1/27/2012

A Poster Girl with no Poster



Sequestered in an indie coffee house on a rainy Thursday afternoon, avoiding leaving to keep out of the drizzle, I find myself staring at a wall full of posters. From floor to twelve-foot ceiling, some forty feet from the front door to the edge of the bar, posters, two or three hundred of them, advertising concerts, awareness campaigns, poetry readings, avant-garde theatre and forthcoming 'zines. There's probably a lot going on here that I would like to see.

There's just one problem; I don't know what I'm looking at. While any individual poster is fine, taken as a group, they each lose their center and disappear in a glacier of similarity. There's next to nothing that makes any of these one-sheets stand out.

They are all one of three sizes. They utilize equivalent color schemes. Excepting the band names, all of the lettering is in the same family of fonts. A third are in black and white and all of these involve photographs and copious text, almost to the point that they might have been made with the same illustrator template. Those that are in color all invoke one of a handful or retro aesthetics, mostly from the fifties and sixties. Two are obvious homages to iconic album covers of the seventies.

Moreover, I can't tell the band posters from the film screening posters from the public awareness posters. Though, this might be the result of naming conventions. "Rabies Awareness Month" and "Campaign Against Addiction" might be bands or poetry slams and there's really no way for me to know unless I go to the event.

Only three of them stand out. One is for a film and its poster, glossy and edgeless while all the others are matte and bordered, was clearly produced by a commercial advertising agency.* One, black and white, the original clearly done by hand with pencil and ink, is a compelling piece of art, viscerally difficult to look at such is the agony that it implies. But, the font is too small and I can't tell what it's advertising without walking over and looming over the old guy with the iPad. Finally, the one that is original, legible and independently produced, the drummer for that band lives across the hall from me. I was going to that show anyway.
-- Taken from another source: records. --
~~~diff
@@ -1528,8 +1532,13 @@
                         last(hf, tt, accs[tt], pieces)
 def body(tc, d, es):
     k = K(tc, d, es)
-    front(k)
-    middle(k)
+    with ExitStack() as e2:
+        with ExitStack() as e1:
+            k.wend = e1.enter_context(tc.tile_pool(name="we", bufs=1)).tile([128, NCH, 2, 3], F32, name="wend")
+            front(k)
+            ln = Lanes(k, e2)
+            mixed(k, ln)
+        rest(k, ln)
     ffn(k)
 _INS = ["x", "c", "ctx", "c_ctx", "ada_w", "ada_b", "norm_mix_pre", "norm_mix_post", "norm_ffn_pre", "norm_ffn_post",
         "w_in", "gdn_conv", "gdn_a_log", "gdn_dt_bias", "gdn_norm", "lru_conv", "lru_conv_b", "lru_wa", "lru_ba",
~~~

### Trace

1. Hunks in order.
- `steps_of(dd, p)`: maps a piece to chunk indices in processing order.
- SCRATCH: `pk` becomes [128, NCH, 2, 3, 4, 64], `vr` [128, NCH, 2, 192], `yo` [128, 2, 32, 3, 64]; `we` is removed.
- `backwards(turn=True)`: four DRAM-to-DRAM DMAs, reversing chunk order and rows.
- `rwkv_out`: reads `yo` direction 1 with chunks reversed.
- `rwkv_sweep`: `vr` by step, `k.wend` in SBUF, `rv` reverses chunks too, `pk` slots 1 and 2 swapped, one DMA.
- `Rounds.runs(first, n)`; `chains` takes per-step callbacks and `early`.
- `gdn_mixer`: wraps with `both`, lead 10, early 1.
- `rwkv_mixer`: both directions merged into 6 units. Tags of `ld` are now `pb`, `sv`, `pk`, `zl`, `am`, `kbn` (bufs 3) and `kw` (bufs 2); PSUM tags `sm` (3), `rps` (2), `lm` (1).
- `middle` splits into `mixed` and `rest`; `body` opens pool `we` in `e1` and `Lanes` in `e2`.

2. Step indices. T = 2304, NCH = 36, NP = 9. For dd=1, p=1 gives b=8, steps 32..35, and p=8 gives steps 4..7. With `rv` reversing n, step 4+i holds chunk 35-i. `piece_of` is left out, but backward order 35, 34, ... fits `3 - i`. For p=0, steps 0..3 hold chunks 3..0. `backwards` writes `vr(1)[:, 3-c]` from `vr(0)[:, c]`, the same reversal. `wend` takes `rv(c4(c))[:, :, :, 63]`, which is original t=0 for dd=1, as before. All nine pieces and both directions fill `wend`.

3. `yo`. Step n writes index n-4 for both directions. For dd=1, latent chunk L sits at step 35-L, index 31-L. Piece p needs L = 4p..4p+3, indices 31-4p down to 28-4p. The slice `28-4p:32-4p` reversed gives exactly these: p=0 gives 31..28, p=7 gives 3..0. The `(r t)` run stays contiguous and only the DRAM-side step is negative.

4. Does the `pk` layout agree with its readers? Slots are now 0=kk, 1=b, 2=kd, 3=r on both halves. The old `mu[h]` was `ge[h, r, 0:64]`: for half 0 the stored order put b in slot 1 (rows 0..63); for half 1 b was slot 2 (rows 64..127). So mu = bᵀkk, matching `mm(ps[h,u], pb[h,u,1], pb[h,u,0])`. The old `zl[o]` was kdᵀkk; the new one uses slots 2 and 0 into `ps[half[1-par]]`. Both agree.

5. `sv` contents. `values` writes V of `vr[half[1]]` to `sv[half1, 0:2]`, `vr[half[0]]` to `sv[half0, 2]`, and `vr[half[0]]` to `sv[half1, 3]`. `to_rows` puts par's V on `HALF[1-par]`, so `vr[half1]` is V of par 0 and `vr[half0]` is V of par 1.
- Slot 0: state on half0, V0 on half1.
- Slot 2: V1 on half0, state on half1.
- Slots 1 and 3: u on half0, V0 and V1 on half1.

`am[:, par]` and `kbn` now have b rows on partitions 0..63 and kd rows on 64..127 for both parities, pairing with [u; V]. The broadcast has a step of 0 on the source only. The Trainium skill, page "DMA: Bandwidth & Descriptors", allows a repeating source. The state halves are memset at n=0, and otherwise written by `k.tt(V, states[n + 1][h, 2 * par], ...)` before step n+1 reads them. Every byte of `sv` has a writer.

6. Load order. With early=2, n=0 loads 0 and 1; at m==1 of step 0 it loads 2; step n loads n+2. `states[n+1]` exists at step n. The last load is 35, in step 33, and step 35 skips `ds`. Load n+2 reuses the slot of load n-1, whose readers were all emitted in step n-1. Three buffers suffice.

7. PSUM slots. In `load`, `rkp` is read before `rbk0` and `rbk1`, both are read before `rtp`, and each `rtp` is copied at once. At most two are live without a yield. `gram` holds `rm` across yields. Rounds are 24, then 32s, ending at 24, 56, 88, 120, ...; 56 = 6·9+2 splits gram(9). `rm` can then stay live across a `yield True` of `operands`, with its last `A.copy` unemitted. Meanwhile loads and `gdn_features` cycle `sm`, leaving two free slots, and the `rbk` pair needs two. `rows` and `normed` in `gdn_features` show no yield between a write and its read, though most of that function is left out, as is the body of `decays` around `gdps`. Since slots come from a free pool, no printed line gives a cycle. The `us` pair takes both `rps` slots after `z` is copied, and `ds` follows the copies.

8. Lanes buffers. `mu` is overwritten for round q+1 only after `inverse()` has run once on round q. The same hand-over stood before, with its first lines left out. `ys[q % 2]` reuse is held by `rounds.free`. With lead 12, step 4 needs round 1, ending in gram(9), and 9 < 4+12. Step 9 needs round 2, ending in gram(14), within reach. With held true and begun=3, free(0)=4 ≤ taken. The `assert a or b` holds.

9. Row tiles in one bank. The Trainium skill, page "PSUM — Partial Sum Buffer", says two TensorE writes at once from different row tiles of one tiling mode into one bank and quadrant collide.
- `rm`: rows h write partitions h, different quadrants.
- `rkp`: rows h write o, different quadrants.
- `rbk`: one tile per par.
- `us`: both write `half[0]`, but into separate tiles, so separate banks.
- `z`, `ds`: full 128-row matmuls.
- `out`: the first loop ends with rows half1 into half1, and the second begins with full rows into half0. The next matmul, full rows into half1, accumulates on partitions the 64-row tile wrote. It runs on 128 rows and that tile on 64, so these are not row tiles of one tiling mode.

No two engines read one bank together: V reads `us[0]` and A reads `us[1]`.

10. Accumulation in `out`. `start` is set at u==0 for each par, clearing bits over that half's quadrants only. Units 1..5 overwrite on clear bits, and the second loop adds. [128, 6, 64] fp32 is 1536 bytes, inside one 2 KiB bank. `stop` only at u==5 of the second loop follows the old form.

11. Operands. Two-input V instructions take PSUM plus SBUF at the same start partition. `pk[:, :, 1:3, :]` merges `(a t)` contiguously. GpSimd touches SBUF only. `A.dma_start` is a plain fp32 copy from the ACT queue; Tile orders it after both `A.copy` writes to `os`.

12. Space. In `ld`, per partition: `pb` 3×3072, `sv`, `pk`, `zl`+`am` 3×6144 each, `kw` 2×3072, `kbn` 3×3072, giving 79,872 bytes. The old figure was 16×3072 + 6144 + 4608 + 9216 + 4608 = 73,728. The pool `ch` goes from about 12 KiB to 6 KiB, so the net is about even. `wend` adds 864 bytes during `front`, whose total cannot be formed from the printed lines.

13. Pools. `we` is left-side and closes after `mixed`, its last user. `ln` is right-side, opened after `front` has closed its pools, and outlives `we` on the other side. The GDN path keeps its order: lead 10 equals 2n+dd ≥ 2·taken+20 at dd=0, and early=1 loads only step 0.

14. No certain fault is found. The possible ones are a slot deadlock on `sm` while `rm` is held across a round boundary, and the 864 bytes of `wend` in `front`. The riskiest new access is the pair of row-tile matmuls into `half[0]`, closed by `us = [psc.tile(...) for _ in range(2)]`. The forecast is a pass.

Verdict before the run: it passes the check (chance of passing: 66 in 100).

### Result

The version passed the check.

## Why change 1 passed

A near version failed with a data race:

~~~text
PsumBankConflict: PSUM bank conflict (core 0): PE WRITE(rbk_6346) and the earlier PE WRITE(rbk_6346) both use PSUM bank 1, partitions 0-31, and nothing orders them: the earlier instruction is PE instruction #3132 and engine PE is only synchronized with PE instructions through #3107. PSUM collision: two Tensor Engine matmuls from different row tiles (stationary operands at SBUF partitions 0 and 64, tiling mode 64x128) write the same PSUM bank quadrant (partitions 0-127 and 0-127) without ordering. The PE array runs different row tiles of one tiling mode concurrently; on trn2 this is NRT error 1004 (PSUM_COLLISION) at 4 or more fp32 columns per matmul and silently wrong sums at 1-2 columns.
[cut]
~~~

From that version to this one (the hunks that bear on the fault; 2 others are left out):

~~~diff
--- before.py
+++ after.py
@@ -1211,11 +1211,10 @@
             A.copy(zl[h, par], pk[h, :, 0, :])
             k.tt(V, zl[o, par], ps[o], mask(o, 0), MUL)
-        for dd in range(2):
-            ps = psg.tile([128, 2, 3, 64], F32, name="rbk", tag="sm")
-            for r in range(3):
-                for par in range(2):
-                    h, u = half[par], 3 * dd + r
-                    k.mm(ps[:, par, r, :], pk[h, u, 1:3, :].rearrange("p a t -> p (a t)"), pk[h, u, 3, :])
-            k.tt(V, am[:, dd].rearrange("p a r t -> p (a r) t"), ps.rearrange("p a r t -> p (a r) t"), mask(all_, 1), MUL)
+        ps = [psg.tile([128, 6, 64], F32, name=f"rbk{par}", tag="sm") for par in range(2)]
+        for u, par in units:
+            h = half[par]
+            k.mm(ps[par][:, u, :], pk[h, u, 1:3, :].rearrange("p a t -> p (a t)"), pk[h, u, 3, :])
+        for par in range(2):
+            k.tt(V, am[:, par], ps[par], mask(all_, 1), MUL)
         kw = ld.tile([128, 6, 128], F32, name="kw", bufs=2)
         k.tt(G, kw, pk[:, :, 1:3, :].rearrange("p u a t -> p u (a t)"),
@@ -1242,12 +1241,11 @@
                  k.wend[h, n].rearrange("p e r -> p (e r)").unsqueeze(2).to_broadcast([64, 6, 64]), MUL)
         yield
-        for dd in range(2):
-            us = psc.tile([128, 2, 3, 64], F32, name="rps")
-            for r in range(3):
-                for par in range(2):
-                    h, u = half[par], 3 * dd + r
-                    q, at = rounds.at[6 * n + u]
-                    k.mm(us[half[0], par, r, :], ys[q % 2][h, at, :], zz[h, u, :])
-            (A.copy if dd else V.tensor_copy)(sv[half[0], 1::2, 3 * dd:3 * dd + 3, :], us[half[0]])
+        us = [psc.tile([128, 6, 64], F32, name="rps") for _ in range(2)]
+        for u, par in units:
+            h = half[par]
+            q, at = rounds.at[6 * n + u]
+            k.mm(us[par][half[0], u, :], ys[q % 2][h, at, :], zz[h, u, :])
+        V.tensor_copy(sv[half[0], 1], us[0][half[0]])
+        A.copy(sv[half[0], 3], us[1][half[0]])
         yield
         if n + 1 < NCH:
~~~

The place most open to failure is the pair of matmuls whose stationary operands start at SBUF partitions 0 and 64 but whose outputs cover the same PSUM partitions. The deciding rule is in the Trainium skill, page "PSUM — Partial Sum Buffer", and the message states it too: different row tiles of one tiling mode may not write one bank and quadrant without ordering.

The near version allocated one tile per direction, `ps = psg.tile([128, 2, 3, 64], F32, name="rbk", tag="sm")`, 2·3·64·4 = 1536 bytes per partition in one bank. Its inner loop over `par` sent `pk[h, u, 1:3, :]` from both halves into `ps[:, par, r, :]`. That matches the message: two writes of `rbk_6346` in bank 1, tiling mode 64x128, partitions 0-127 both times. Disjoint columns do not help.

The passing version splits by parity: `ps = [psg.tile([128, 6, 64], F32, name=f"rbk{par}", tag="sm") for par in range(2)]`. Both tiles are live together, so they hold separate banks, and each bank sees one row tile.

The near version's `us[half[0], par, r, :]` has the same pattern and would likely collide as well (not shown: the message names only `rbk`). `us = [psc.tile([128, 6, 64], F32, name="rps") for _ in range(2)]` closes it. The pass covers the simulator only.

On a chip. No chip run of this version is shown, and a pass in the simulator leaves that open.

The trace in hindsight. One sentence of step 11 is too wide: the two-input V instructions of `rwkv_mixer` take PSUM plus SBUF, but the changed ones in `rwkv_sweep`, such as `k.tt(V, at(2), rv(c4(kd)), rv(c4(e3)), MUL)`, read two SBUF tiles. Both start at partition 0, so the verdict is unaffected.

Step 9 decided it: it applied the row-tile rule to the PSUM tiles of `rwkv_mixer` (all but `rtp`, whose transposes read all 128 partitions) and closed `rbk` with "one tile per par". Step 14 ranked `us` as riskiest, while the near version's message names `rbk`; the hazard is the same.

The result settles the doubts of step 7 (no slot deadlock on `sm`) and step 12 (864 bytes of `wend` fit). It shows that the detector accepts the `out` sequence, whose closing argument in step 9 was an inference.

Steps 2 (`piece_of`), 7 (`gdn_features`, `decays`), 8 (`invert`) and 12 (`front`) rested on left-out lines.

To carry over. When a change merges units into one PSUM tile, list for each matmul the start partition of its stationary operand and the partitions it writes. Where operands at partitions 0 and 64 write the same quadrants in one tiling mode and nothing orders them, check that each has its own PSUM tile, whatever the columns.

This is not a complaint, not expressly. A lot of this work, viewed on it's own, is probably pretty good. The composition is solid, the images balanced, the focal points deliberate. Someone with real training in graphic design could parse this more completely than I, but the point is that these posters were clearly not thrown together by an amateur. They just blur to indifferentiation when I look at them at once. They line up, edge to edge and seam to seam like some giant Rorschach test photo mosaic from which I cannot extrapolate an image.

Is there some sort of aesthetic, some agreed-upon set of conventions that governs these texts? Is there a right and a wrong way to synthesize these banners of which I am ignorant? Are they all so similar because, as students who work in the same discipline are apt to do, the illustrators and designers all approach this work from the same angle? Or, are the artists who produce these placards all caught in the doldrums of inspiration. Are there really no new ideas left?

Like my old boss would say, "Who knows? Who cares? Just show me something good."


*As I have been writing this, that film poster has been replaced by someone advertising a poetry reading and this new poster might be the worst one up there.